__What the exercise asks__: Lines from the first one down to the one containing "- The ACT table" in the data below are the only ones needed; please return them exactly, both ends included.

Saved entries:
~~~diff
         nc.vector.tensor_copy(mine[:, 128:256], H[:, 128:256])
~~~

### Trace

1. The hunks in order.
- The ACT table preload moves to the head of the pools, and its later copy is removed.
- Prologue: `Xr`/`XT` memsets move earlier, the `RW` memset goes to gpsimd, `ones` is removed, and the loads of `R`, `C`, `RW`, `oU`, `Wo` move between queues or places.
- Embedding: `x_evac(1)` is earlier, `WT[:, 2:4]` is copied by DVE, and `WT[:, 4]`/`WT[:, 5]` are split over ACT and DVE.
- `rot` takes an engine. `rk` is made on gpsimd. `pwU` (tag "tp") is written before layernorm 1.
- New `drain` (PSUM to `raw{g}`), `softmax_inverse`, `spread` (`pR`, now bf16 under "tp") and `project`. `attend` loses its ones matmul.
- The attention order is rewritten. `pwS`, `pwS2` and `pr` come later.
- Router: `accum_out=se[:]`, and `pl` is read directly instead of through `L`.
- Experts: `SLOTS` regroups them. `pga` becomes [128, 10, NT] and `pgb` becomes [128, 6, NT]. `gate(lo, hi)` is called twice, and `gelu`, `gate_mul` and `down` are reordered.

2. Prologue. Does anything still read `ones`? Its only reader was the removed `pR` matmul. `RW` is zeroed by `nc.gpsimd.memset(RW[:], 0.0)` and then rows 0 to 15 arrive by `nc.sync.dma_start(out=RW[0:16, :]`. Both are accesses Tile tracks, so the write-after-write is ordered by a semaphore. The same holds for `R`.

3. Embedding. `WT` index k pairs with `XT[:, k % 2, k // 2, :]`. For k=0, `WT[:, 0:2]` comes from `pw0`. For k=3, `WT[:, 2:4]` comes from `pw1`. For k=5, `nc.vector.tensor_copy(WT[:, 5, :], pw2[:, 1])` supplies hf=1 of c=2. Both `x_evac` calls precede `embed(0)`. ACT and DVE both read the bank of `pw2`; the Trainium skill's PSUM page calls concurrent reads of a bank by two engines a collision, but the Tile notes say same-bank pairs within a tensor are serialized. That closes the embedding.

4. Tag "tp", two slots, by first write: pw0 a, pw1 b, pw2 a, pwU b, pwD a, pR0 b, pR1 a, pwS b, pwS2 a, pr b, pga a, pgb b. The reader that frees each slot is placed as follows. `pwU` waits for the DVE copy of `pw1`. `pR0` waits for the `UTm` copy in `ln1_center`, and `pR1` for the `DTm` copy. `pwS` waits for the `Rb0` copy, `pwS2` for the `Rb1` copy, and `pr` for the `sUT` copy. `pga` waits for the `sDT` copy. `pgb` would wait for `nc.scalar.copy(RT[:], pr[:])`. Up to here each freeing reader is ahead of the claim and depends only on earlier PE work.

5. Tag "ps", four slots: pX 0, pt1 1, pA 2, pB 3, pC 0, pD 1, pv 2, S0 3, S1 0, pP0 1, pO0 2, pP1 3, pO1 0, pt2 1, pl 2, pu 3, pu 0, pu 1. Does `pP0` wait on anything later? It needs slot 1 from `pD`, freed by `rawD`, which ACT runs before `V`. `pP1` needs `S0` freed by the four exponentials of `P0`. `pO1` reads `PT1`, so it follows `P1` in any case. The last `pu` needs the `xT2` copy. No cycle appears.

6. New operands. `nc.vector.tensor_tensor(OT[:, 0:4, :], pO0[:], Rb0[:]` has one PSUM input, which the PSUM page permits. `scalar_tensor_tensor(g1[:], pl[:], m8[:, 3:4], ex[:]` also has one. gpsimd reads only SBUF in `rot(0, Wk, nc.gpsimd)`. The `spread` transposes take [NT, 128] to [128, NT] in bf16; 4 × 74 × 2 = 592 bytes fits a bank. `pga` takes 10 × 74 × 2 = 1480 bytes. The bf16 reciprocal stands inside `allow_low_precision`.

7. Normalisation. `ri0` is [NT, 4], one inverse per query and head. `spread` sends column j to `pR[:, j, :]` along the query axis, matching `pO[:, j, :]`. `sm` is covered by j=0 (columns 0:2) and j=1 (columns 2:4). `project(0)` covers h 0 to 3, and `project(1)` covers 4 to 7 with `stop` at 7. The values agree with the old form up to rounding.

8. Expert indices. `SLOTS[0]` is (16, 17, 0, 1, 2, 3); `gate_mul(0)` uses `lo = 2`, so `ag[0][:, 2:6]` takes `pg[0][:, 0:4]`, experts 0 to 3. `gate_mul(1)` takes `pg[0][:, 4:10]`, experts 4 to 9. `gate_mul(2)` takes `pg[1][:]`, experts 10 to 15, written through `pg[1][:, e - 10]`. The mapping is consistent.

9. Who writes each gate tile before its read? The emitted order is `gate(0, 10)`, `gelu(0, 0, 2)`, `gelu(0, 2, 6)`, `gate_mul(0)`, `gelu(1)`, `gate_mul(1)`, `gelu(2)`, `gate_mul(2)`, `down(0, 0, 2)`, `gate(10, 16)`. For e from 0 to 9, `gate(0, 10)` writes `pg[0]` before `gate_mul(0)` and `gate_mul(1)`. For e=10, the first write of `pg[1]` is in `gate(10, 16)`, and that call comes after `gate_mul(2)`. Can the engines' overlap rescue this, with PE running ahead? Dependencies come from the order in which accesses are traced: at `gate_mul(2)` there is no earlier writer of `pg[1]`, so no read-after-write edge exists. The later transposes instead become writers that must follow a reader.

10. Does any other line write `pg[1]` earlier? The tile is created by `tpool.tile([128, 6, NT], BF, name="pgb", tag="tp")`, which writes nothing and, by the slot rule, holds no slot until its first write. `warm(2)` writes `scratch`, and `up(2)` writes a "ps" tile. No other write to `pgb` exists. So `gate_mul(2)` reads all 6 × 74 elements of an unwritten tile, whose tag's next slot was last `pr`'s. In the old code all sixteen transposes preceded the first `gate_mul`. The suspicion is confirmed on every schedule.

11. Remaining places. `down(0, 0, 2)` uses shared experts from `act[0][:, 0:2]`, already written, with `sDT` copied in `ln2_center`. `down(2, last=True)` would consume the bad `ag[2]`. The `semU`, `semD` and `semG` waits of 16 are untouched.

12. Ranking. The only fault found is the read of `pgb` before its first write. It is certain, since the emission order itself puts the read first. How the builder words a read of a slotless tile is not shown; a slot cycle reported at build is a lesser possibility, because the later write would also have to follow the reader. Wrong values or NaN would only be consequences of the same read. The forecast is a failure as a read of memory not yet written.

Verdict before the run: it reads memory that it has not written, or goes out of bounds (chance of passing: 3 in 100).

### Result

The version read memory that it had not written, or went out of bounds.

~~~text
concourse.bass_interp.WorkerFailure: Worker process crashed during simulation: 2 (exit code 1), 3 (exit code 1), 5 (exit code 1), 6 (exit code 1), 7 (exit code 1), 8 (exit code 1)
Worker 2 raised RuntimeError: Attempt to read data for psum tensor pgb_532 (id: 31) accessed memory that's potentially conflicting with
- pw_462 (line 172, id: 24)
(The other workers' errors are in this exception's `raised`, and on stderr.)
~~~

__Expected output__:
~~~diff
         nc.vector.tensor_copy(mine[:, 128:256], H[:, 128:256])
~~~

### Trace

1. The hunks in order.
- The ACT table preload moves to the head of the pools, and its later copy is removed.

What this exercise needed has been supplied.